On quantum perfect state transfer in weighted join graphs

TL;DR

This paper investigates conditions for perfect quantum state transfer in weighted graphs, especially join and Cartesian product graphs, revealing new cases where perfect transfer occurs or is inhibited, with implications for quantum network design.

Contribution

It extends understanding of perfect state transfer in weighted graphs, showing new classes of graphs with transfer and clarifying the impact of weights and graph operations.

Findings

Join of weighted two-vertex and regular graphs has perfect state transfer.

Half-join of weighted two-vertex and weighted regular graphs does not have perfect state transfer.

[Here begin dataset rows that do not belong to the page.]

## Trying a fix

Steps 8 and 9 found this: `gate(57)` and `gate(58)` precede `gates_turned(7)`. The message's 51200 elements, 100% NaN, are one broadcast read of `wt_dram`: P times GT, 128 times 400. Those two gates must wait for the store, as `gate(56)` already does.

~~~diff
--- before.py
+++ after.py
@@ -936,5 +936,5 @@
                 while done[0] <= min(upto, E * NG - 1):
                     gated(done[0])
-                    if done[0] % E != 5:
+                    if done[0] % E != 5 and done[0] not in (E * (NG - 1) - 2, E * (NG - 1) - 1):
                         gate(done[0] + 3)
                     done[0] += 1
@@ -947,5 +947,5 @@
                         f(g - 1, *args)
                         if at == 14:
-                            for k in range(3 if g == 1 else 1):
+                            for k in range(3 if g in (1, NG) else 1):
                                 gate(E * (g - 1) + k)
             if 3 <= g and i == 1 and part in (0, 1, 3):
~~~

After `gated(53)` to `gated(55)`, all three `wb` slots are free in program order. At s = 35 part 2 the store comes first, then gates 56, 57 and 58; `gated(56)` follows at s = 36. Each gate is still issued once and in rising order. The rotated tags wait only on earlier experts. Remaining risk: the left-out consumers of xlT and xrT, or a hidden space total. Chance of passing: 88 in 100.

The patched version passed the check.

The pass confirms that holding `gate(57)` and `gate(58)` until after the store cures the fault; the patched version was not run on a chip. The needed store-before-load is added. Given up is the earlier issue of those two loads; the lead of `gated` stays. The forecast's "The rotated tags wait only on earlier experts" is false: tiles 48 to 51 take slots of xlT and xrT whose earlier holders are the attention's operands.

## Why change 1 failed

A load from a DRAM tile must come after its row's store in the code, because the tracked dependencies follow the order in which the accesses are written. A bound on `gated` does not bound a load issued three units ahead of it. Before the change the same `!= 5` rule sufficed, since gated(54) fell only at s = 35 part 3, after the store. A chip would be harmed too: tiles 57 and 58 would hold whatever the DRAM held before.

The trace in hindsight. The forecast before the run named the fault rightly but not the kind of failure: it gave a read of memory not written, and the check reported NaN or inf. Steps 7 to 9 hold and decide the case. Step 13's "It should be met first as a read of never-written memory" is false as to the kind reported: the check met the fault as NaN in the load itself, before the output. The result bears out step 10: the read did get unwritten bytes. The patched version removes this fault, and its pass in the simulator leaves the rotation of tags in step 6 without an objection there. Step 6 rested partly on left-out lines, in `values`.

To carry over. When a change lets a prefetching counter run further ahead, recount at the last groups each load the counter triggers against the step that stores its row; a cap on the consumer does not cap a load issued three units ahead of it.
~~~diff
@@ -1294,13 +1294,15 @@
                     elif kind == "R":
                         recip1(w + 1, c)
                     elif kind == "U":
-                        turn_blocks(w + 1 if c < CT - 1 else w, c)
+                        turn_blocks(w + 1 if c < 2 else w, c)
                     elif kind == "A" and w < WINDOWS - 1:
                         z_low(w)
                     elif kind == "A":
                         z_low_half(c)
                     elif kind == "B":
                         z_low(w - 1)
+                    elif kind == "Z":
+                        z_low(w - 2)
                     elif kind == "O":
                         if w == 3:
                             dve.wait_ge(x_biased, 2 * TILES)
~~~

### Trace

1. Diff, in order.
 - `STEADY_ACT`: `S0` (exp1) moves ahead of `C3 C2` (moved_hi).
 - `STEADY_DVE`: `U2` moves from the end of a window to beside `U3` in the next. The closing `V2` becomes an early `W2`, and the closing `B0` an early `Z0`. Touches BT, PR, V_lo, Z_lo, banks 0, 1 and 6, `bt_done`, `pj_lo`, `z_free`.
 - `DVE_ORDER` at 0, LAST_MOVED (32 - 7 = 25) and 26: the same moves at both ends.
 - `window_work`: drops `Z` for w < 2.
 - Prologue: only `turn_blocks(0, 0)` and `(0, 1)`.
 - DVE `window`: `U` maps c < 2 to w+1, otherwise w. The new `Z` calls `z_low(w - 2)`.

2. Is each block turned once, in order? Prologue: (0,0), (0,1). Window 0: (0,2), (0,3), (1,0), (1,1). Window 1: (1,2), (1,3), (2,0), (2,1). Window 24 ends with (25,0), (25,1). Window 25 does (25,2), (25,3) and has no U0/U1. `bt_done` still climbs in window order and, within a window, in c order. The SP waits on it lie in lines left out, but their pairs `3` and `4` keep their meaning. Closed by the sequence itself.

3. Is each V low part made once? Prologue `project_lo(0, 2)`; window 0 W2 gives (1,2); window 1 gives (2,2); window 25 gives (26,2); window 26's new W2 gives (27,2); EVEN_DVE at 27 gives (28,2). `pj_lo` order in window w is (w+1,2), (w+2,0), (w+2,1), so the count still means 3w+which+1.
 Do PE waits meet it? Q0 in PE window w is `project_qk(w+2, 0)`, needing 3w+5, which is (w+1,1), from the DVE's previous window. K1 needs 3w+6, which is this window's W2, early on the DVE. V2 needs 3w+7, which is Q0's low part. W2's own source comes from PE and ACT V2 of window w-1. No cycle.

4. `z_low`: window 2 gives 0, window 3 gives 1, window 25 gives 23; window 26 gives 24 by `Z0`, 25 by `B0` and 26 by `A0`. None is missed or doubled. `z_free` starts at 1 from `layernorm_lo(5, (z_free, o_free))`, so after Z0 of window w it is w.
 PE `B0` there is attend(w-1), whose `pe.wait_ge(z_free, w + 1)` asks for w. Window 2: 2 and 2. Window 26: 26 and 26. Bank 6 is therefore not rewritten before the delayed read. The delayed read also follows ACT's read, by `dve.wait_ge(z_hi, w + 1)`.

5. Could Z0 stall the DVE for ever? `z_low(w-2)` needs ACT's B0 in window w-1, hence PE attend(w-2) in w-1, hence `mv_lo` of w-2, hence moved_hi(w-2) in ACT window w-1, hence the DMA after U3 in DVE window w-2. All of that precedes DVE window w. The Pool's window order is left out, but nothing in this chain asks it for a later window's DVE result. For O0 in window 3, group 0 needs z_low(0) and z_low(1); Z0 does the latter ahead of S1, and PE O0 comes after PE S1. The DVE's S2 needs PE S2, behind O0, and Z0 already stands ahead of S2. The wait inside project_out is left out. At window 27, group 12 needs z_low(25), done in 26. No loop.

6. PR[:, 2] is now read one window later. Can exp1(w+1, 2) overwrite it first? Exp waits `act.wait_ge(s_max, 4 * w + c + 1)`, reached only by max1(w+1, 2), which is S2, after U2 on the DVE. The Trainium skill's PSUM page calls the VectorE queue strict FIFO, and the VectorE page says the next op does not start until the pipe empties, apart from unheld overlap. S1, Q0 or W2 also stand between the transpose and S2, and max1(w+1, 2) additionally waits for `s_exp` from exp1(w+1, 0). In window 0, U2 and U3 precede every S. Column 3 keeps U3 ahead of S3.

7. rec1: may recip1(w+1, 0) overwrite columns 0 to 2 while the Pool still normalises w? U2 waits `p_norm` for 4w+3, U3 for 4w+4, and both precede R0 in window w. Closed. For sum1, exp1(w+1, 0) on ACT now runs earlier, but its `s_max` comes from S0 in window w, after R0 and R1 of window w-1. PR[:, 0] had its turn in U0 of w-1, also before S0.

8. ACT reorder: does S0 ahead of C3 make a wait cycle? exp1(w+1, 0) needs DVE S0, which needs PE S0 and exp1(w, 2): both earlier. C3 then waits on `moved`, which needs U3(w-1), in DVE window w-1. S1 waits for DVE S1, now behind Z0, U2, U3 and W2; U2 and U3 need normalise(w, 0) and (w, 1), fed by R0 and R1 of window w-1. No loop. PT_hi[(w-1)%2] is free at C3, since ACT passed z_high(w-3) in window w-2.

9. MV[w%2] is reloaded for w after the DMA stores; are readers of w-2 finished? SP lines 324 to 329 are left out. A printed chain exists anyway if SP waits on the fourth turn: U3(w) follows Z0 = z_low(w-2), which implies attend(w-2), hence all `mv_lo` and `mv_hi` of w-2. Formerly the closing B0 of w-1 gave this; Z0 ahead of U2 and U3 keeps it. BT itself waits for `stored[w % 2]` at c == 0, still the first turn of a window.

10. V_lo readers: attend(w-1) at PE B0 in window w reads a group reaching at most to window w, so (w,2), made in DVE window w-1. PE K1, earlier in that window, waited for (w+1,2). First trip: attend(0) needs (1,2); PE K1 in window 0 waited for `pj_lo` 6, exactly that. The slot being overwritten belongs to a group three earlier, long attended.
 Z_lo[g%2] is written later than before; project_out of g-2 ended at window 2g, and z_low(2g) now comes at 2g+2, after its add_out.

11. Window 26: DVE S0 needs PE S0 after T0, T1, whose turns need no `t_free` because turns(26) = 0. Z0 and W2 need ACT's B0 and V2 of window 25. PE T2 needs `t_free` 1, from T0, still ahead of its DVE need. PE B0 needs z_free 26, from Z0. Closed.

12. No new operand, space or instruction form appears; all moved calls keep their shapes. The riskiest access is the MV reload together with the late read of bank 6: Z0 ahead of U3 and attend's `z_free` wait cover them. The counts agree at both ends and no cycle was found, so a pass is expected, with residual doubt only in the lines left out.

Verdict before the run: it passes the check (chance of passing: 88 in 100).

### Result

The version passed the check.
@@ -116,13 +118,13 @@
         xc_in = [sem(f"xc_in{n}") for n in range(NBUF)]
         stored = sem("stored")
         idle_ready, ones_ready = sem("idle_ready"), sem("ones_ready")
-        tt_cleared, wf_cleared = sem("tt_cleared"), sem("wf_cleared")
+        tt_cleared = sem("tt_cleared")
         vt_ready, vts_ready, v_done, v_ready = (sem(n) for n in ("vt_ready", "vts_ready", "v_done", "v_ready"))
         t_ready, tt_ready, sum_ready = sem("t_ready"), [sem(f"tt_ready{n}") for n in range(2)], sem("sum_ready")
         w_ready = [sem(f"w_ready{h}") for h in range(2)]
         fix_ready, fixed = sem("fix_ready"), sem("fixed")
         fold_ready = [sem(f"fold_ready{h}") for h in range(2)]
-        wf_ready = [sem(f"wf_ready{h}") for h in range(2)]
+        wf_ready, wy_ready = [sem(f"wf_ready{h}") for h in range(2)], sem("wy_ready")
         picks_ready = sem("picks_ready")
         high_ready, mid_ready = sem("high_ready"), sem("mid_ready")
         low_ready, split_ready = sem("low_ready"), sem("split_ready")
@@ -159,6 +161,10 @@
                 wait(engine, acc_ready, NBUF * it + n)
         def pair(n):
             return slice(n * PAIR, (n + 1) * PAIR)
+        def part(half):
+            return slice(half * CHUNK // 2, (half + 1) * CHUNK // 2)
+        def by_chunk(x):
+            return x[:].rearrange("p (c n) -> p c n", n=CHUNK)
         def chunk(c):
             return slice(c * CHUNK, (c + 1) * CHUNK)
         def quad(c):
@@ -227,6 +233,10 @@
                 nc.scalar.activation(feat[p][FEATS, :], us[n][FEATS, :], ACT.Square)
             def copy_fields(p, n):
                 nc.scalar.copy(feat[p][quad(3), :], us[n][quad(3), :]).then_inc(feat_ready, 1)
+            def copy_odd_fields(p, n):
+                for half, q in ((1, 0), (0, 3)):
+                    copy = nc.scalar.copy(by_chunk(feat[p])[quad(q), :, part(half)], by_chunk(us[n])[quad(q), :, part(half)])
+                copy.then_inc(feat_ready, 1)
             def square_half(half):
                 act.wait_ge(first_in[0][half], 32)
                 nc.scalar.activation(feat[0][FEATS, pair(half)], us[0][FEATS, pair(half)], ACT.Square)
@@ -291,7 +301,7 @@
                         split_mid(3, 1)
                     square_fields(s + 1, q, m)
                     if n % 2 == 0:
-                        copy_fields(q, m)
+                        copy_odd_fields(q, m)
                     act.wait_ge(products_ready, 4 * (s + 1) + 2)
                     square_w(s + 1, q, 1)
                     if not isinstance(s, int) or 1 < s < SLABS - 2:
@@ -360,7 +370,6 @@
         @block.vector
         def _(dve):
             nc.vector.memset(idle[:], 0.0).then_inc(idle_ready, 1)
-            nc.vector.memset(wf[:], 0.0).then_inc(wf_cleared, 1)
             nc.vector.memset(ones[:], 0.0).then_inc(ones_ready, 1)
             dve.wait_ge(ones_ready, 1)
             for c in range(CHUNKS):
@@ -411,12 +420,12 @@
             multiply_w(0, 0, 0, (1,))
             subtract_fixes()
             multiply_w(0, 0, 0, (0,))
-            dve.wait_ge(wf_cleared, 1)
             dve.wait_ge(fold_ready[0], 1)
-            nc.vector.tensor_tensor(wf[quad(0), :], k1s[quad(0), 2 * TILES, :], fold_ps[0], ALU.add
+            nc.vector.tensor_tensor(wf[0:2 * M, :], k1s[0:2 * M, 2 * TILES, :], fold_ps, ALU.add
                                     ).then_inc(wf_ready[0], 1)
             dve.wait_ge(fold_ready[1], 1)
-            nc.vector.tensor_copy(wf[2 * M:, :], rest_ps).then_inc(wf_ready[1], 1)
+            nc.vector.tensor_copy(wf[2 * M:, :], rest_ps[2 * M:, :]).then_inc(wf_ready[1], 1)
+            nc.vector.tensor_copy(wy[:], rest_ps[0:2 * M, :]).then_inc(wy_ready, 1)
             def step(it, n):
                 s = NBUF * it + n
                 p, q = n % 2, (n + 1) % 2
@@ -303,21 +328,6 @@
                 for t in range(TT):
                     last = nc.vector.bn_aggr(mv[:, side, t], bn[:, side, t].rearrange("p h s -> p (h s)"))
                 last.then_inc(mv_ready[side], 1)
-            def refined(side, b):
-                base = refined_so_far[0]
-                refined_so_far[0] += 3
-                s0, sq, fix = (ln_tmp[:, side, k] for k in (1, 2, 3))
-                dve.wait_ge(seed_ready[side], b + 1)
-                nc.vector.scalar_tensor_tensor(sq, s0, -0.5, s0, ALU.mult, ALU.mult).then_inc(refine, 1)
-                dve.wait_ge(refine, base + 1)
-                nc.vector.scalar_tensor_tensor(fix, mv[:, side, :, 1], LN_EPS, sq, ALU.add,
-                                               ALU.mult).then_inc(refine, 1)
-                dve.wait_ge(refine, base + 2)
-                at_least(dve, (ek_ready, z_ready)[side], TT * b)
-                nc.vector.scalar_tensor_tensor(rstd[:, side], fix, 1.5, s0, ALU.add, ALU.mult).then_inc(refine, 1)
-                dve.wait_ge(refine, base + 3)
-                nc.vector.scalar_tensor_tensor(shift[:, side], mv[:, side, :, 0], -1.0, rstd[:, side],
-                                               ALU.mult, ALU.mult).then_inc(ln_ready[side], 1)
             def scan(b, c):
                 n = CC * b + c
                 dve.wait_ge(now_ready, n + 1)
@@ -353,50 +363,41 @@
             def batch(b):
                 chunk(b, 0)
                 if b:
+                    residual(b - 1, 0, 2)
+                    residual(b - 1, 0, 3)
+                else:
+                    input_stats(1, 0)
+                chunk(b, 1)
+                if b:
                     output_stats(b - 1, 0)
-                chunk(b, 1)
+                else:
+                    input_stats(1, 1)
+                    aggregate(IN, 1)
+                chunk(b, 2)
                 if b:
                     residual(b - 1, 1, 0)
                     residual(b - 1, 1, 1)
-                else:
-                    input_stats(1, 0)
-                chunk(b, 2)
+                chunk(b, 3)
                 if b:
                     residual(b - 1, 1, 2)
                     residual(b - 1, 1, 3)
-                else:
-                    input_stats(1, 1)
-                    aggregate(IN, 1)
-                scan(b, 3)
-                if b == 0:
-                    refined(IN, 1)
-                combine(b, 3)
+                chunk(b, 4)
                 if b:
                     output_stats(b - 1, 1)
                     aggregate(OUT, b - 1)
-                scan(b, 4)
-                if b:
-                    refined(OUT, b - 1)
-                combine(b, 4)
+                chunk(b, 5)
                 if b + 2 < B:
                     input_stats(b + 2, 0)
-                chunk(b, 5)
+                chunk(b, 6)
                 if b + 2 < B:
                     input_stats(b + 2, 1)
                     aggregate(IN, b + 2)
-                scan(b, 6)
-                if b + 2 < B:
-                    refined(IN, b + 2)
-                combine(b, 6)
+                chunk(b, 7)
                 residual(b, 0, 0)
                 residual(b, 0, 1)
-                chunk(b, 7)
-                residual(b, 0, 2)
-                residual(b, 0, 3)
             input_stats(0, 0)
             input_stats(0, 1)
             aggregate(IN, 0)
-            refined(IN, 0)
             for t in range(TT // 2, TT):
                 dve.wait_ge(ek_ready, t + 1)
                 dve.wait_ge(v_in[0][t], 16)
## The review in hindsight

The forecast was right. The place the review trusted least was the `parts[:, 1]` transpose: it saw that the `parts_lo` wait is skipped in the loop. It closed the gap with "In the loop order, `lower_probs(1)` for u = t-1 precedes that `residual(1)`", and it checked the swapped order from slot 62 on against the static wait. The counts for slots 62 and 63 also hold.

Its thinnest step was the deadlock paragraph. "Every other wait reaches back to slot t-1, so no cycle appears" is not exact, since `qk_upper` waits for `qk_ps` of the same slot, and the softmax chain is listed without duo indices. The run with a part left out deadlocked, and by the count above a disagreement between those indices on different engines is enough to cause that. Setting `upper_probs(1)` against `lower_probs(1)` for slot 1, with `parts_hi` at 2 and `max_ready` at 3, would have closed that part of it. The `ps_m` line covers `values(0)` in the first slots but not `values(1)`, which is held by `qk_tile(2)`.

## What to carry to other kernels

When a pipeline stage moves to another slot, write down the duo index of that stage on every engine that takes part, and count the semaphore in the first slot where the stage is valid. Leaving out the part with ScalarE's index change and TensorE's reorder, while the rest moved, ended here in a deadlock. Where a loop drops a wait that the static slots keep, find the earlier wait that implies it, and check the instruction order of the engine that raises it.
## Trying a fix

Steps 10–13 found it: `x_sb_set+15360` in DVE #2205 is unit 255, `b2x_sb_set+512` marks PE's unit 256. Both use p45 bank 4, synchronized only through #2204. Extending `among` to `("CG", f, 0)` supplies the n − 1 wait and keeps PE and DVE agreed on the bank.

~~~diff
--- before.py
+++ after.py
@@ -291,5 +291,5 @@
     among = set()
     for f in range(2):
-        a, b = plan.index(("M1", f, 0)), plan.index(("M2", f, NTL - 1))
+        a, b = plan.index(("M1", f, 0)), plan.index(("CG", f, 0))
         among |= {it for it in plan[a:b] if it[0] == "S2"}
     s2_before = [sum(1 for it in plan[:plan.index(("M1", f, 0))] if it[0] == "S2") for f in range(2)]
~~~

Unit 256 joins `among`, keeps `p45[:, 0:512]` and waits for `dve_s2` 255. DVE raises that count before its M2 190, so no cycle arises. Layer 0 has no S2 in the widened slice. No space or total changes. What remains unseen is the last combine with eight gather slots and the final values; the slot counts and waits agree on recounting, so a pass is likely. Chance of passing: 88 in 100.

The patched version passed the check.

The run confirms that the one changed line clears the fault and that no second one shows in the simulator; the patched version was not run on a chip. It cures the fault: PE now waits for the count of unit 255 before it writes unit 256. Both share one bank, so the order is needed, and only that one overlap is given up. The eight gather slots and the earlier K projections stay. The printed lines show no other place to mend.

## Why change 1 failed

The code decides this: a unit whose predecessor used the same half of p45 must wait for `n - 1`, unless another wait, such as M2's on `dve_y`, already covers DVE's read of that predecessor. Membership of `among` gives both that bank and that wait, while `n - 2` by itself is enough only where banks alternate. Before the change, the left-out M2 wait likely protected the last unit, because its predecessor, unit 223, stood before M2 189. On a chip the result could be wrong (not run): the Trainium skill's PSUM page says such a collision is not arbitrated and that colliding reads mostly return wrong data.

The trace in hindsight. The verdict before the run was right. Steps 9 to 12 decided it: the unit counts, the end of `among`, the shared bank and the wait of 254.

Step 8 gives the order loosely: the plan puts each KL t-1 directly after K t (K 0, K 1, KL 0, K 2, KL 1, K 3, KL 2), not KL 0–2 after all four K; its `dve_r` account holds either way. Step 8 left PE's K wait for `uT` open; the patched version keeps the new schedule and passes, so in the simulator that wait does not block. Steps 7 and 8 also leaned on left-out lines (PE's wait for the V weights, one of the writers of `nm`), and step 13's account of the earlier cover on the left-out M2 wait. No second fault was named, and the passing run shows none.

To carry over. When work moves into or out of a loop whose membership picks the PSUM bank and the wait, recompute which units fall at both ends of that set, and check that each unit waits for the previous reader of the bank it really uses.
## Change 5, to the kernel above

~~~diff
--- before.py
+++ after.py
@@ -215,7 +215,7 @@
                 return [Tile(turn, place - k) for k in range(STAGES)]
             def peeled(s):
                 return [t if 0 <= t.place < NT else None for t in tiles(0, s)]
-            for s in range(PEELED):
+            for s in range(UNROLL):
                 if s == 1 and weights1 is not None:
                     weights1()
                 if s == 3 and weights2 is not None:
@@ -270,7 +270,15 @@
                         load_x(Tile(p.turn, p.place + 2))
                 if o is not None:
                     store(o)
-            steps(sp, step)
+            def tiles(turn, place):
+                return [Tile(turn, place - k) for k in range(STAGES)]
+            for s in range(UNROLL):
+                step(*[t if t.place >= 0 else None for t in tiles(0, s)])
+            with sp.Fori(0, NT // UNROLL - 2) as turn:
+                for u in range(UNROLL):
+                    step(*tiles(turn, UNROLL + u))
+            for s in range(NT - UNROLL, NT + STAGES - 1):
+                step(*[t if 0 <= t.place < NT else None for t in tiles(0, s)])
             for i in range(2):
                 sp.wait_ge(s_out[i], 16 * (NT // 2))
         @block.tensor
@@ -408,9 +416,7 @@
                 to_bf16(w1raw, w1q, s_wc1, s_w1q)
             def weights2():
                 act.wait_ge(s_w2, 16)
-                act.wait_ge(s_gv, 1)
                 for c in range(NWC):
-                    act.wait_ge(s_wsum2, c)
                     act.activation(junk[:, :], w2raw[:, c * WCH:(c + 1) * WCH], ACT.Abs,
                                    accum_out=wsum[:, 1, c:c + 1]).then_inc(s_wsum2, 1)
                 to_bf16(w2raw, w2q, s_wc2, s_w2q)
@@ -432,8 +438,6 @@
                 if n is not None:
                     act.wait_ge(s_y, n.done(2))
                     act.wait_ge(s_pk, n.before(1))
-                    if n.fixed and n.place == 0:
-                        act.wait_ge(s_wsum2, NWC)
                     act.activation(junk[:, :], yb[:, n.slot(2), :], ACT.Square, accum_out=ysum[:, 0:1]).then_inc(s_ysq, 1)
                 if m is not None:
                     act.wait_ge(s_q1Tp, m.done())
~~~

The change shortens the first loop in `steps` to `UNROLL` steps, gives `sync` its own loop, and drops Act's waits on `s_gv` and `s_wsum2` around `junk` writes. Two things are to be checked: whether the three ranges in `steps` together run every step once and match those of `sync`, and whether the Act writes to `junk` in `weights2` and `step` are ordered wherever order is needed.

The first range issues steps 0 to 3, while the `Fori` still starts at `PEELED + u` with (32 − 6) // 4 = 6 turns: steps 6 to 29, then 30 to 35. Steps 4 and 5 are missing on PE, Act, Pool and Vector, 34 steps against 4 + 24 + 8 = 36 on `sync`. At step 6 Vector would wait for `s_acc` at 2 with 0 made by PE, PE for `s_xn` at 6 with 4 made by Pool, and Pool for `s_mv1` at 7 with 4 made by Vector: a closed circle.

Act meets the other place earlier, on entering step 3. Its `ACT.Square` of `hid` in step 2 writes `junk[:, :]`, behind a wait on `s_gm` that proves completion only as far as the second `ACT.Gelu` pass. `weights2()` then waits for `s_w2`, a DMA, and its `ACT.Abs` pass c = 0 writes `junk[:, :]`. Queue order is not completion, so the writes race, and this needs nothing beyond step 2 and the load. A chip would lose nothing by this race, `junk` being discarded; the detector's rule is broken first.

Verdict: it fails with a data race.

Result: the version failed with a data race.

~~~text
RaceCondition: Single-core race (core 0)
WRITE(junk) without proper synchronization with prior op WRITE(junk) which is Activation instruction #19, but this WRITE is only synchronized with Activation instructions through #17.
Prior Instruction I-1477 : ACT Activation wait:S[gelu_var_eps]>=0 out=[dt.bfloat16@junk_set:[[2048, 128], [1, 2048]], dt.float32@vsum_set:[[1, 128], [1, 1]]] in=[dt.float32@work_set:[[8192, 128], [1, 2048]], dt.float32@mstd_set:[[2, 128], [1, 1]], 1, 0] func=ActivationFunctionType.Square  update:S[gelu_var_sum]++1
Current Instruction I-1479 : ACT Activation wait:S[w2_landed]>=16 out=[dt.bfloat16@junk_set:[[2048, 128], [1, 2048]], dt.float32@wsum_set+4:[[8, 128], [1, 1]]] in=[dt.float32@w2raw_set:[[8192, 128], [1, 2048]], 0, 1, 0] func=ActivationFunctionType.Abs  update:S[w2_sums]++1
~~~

Hamming graphs exhibit perfect state transfer between all vertex pairs.

Abstract

We study perfect state transfer on quantum networks represented by weighted graphs. Our focus is on graphs constructed from the join and related graph operators. Some specific results we prove include: (1) The join of a weighted two-vertex graph with any regular graph has perfect state transfer. This generalizes a result of Casaccino et al. [clms09] where the regular graph is a complete graph or a complete graph with a missing link. In contrast, the half-join of a weighted two-vertex graph with any weighted regular graph has no perfect state transfer. This implies that adding weights in a complete bipartite graph do not help in achieving perfect state transfer. (2) A Hamming graph has perfect state transfer between each pair of its vertices. This is obtained using a closure property on weighted Cartesian products of perfect state transfer graphs. Moreover, on the hypercube, we show that perfect state transfer occurs between uniform superpositions on pairs of arbitrary subcubes. This generalizes results of Bernasconi et al. [bgs08] and Moore and Russell [mr02]. Our techniques rely heavily on the spectral properties of graphs built using the join and Cartesian product operators.